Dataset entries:

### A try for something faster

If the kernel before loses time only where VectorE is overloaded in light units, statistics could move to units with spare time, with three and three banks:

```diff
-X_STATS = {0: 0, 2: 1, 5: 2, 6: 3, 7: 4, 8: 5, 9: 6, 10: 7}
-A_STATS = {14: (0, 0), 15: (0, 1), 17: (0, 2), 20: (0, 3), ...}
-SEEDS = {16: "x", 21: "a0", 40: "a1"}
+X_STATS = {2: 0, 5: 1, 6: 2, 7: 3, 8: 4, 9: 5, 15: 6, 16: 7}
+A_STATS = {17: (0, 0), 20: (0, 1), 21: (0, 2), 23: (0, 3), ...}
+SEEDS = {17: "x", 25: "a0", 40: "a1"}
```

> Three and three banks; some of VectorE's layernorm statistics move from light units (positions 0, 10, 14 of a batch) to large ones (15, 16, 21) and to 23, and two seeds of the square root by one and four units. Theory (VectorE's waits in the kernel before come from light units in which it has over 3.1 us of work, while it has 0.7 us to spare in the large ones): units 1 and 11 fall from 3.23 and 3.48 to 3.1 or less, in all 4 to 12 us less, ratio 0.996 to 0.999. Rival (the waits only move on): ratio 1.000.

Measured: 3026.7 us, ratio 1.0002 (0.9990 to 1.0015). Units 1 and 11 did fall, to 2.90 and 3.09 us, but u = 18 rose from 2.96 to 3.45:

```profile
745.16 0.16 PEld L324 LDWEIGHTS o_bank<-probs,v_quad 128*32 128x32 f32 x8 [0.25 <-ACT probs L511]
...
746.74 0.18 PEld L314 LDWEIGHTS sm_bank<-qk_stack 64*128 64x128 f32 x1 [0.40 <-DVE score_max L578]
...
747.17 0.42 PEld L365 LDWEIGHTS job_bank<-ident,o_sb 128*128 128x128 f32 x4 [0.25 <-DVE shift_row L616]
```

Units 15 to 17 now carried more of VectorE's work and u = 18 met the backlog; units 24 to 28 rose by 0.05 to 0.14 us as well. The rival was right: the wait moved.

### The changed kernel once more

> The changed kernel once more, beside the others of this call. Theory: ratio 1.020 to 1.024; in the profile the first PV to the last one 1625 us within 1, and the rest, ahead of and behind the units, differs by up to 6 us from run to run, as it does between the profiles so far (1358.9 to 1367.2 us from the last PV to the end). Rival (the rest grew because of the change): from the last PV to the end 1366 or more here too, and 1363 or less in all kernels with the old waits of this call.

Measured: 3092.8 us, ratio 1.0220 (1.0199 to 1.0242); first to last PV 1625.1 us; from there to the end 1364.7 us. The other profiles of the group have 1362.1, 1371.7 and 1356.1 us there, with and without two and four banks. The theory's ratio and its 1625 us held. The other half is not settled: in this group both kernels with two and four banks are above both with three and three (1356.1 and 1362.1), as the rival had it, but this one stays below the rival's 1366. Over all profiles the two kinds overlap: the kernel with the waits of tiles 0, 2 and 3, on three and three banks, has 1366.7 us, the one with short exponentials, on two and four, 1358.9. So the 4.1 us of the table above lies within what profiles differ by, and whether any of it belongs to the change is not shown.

_PROBLEM STATEMENT_.
Your answer must be the records above, repeated exactly.

_ANSWER TO THIS TASK_.
### A try for something faster

If the kernel before loses time only where VectorE is overloaded in light units, statistics could move to units with spare time, with three and three banks:

```diff
-X_STATS = {0: 0, 2: 1, 5: 2, 6: 3, 7: 4, 8: 5, 9: 6, 10: 7}
-A_STATS = {14: (0, 0), 15: (0, 1), 17: (0, 2), 20: (0, 3), ...}
-SEEDS = {16: "x", 21: "a0", 40: "a1"}
+X_STATS = {2: 0, 5: 1, 6: 2, 7: 3, 8: 4, 9: 5, 15: 6, 16: 7}
+A_STATS = {17: (0, 0), 20: (0, 1), 21: (0, 2), 23: (0, 3), ...}
+SEEDS = {17: "x", 25: "a0", 40: "a1"}
```

> Three and three banks; some of VectorE's layernorm statistics move from light units (positions 0, 10, 14 of a batch) to large ones (15, 16, 21) and to 23, and two seeds of the square root by one and four units. Theory (VectorE's waits in the kernel before come from light units in which it has over 3.1 us of work, while it has 0.7 us to spare in the large ones): units 1 and 11 fall from 3.23 and 3.48 to 3.1 or less, in all 4 to 12 us less, ratio 0.996 to 0.999. Rival (the waits only move on): ratio 1.000.

Measured: 3026.7 us, ratio 1.0002 (0.9990 to 1.0015). Units 1 and 11 did fall, to 2.90 and 3.09 us, but u = 18 rose from 2.96 to 3.45:

```profile
745.16 0.16 PEld L324 LDWEIGHTS o_bank<-probs,v_quad 128*32 128x32 f32 x8 [0.25 <-ACT probs L511]
...
746.74 0.18 PEld L314 LDWEIGHTS sm_bank<-qk_stack 64*128 64x128 f32 x1 [0.40 <-DVE score_max L578]
...
747.17 0.42 PEld L365 LDWEIGHTS job_bank<-ident,o_sb 128*128 128x128 f32 x4 [0.25 <-DVE shift_row L616]
```

Units 15 to 17 now carried more of VectorE's work and u = 18 met the backlog; units 24 to 28 rose by 0.05 to 0.14 us as well. The rival was right: the wait moved.

### The changed kernel once more

> The changed kernel once more, beside the others of this call. Theory: ratio 1.020 to 1.024; in the profile the first PV to the last one 1625 us within 1, and the rest, ahead of and behind the units, differs by up to 6 us from run to run, as it does between the profiles so far (1358.9 to 1367.2 us from the last PV to the end). Rival (the rest grew because of the change): from the last PV to the end 1366 or more here too, and 1363 or less in all kernels with the old waits of this call.

Measured: 3092.8 us, ratio 1.0220 (1.0199 to 1.0242); first to last PV 1625.1 us; from there to the end 1364.7 us. The other profiles of the group have 1362.1, 1371.7 and 1356.1 us there, with and without two and four banks. The theory's ratio and its 1625 us held. The other half is not settled: in this group both kernels with two and four banks are above both with three and three (1356.1 and 1362.1), as the rival had it, but this one stays below the rival's 1366. Over all profiles the two kinds overlap: the kernel with the waits of tiles 0, 2 and 3, on three and three banks, has 1366.7 us, the one with short exponentials, on two and four, 1358.9. So the 4.1 us of the table above lies within what profiles differ by, and whether any of it belongs to the change is not shown.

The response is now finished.